Cancer is a major public health issue. Though fatalities are in decline, it remains the second leading cause of death in the U.S., according to the American Cancer Society. The group estimates more than 1.8 million new cases will emerge this year nationwide.
Cancer treatment can be costly, but new findings from Rush University Medical Center suggest an inexpensive, effective treatment could be within reach. Researchers studying mice were able to slow the growth of tumors or shrink them outright by injecting flu vaccines into them, according to a new, breakthrough study published in the Proceedings of the National Academy of Sciences.
“Since humans and mice are about 95% genetically identical, the hope is that this approach will work in patients,” said senior study author Andrew Zloza, an assistant professor at Rush University.
Even though the flu shot is FDA approved, researchers must still run clinical trials to test the efficacy of using it as a cancer treatment.
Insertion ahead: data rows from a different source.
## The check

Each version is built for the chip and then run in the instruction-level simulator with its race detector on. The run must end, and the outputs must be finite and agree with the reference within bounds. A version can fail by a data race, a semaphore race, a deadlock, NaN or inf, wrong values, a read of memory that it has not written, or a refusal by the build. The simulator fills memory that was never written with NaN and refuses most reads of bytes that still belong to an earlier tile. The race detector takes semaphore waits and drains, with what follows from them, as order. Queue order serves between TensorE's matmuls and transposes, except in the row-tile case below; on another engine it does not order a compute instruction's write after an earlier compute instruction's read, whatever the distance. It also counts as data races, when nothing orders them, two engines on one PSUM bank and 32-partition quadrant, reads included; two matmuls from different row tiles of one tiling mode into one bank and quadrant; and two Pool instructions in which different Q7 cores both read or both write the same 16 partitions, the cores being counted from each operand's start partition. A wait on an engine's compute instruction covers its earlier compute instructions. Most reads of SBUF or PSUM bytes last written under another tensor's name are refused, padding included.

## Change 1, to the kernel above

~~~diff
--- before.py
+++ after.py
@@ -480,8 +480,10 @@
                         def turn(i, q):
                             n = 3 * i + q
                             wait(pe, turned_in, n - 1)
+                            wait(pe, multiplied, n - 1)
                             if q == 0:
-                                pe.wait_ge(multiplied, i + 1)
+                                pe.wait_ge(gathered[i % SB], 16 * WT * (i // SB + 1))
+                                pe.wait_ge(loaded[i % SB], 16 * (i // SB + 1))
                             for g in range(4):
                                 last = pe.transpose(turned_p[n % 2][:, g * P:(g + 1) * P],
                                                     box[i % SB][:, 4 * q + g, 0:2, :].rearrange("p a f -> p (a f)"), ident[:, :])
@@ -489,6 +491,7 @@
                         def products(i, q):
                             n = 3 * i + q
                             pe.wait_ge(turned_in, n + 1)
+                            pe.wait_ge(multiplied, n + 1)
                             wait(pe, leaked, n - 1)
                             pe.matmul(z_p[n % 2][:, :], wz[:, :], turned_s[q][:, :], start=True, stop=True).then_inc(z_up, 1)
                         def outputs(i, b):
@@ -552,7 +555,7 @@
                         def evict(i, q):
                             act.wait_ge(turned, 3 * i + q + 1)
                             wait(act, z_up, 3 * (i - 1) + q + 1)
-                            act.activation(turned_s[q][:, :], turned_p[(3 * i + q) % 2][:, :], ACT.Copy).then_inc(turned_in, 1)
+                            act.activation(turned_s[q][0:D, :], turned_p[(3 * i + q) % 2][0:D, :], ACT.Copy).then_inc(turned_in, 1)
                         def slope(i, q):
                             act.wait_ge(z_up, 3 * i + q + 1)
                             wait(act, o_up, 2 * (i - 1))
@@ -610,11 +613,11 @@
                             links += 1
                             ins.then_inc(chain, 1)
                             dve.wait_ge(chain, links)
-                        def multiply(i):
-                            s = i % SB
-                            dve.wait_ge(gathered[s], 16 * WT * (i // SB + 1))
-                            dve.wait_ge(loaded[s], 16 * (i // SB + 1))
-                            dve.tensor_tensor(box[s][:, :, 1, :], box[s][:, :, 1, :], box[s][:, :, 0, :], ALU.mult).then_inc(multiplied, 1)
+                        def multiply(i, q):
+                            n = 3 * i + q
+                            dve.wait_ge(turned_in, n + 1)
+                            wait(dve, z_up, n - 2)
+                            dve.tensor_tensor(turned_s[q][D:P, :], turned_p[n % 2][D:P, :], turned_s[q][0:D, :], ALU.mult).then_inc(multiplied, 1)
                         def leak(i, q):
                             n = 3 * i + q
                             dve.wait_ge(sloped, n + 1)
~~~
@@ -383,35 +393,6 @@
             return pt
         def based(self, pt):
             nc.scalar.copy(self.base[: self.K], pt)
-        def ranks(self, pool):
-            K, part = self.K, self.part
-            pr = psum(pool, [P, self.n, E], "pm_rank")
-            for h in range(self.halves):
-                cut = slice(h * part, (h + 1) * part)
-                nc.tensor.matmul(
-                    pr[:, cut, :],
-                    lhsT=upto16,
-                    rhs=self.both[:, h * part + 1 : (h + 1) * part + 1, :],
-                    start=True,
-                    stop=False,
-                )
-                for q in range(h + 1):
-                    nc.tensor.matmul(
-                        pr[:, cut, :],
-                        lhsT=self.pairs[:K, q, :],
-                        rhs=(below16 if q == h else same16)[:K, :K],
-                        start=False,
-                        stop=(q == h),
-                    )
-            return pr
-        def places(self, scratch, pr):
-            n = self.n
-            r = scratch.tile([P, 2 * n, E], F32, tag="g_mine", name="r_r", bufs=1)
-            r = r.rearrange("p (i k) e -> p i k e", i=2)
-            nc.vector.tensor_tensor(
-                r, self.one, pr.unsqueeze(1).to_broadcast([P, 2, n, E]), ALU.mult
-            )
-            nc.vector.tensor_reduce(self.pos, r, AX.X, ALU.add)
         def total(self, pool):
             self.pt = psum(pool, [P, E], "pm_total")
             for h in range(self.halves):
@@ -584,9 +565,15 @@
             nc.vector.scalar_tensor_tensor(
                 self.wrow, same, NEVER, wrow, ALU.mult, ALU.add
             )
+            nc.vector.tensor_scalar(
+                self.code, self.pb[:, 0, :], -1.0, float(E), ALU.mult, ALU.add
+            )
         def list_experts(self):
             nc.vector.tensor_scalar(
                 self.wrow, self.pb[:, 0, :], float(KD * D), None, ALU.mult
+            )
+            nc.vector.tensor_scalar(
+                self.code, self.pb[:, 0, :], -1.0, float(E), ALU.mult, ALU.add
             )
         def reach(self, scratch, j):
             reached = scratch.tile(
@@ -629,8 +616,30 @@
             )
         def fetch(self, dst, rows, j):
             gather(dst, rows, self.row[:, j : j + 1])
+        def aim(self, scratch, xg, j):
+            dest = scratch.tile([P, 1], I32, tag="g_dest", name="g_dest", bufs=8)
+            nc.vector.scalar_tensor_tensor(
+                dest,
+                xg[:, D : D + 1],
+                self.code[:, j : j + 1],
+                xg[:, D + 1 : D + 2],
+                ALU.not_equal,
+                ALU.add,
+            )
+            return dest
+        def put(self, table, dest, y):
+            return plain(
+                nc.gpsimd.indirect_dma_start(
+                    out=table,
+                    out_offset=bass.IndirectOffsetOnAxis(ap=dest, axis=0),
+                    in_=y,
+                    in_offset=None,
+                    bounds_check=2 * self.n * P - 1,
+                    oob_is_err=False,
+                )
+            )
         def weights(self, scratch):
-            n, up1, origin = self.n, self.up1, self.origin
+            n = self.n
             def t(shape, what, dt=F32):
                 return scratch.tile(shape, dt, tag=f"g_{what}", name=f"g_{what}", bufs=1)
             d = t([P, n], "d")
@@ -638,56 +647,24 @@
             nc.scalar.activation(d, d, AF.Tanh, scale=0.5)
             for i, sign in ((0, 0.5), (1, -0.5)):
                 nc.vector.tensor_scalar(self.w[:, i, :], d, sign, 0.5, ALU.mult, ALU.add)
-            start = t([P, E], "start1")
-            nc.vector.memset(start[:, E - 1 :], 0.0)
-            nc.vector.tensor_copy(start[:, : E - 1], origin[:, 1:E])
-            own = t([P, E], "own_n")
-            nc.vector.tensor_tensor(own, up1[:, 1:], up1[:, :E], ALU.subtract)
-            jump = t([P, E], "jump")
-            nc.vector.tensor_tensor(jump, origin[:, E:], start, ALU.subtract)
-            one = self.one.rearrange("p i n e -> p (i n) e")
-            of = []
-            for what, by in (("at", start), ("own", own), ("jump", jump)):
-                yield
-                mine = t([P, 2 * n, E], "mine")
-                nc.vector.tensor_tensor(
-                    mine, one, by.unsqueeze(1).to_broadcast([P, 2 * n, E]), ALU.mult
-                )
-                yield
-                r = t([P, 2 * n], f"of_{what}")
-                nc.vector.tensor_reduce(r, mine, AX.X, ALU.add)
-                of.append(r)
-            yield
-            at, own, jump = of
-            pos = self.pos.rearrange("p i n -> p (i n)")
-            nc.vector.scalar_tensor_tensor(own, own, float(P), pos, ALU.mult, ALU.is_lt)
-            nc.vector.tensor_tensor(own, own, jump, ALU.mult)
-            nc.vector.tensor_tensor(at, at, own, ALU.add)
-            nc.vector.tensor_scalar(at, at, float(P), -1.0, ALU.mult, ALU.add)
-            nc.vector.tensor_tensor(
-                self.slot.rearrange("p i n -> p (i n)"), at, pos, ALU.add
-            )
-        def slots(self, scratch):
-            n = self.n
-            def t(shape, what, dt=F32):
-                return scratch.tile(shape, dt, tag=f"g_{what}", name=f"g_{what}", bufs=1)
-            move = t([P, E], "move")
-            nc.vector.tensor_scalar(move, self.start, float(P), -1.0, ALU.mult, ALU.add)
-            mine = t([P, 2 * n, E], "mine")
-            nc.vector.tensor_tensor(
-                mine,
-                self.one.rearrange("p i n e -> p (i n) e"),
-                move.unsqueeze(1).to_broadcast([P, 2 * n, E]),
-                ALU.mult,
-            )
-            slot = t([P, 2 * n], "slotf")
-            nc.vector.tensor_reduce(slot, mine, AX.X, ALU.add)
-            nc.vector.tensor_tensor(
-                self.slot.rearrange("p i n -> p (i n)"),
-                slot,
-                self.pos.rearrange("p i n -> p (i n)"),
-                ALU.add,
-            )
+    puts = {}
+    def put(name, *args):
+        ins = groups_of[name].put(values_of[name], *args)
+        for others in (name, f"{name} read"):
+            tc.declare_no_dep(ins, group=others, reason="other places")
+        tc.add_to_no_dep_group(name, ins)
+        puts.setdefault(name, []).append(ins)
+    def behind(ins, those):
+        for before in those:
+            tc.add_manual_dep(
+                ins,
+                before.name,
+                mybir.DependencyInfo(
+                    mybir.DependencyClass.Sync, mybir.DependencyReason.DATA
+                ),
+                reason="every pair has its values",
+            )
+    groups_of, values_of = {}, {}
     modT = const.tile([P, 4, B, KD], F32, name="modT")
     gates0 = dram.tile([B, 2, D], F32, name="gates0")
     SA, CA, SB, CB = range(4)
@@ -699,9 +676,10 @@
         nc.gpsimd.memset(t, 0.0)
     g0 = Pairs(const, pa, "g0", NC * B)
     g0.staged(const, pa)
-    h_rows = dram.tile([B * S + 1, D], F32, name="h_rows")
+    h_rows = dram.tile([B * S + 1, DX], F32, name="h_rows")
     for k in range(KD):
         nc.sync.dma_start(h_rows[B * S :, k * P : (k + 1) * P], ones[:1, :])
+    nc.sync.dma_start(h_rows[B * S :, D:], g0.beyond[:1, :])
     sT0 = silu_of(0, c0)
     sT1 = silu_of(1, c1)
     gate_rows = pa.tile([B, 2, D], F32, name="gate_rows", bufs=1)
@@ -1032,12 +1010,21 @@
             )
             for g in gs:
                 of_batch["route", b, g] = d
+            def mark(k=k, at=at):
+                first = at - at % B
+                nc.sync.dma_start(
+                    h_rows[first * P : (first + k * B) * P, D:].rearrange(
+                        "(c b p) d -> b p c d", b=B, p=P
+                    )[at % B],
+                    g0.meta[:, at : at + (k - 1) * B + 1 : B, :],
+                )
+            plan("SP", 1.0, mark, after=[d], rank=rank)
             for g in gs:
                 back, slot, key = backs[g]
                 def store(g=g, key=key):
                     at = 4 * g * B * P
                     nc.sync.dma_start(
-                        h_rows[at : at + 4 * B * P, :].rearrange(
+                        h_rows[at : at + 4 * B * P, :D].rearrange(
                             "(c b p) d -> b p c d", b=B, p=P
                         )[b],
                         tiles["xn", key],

They hope to begin those trials this year.
But this doesn’t mean your annual flu shot will provide cancer-fighting benefits, Zloza says.
“The majority of regular flu shots are given into the muscle,” he said. “When a flu shot is injected into the muscle, it serves the purpose to protect against influenza but it does nothing against a tumor.”
Flu vaccines must instead be injected into a tumor in order to have an effect, the study found. “Nobody gets skin influenza because influenza can infect cells of the lungs but not skin,” Zloza said. “Injecting (a flu vaccine) into the skin melanoma worked – tumors either slowed their growth or started to shrink.”
Those cancer-fighting benefits were found to extended beyond the individual tumor injected with flu vaccine. “In studies where we gave mice two tumors and only injected one, both tumors had a positive effect – they started to grow slower or shrink,” Zloza said, adding that has implications for how a possible treatment could work in humans. “Some tumors are accessible and others are not accessible, but if we can access any tumor and just inject that one, other ones may also benefit.”
Since new treatments are often compared to or combined with current frontline therapies, researchers also examined how flu vaccines worked in conjunction with checkpoint inhibitor immunotherapy, which can harness the body’s own immune system to fight cancer, though not all tumors respond to it, according to Zloza. They found that combining the treatments resulted in an even greater reduction in tumor growth compared to only using the flu vaccine, even in cases where immunotherapy alone was not effective.
“These results propose that eventually both patients who respond and who do not respond to other immunotherapies might benefit from the injection of influenza vaccines into the tumor, and it may increase the small proportion of patients that are now long-term responders to immunotherapies,” Zloza said.
Researchers posit flu vaccines changed the microenvironment of tumors to increase the immune system’s response to them. “Turning one’s own immune system against cancer using something as available and simple as a flu shot may help certain patients with cancer in the near future, instead of within a decade,” said study co-author Jochen Reiser, a professor in Rush Medical College and chairman of the internal medicine department, in a statement.
Nearly 50 researchers contributed to the paper, including those from Rush University Medical Center, Rutgers Cancer Institute of New Jersey and Harvard-affiliated hospitals and research institutes.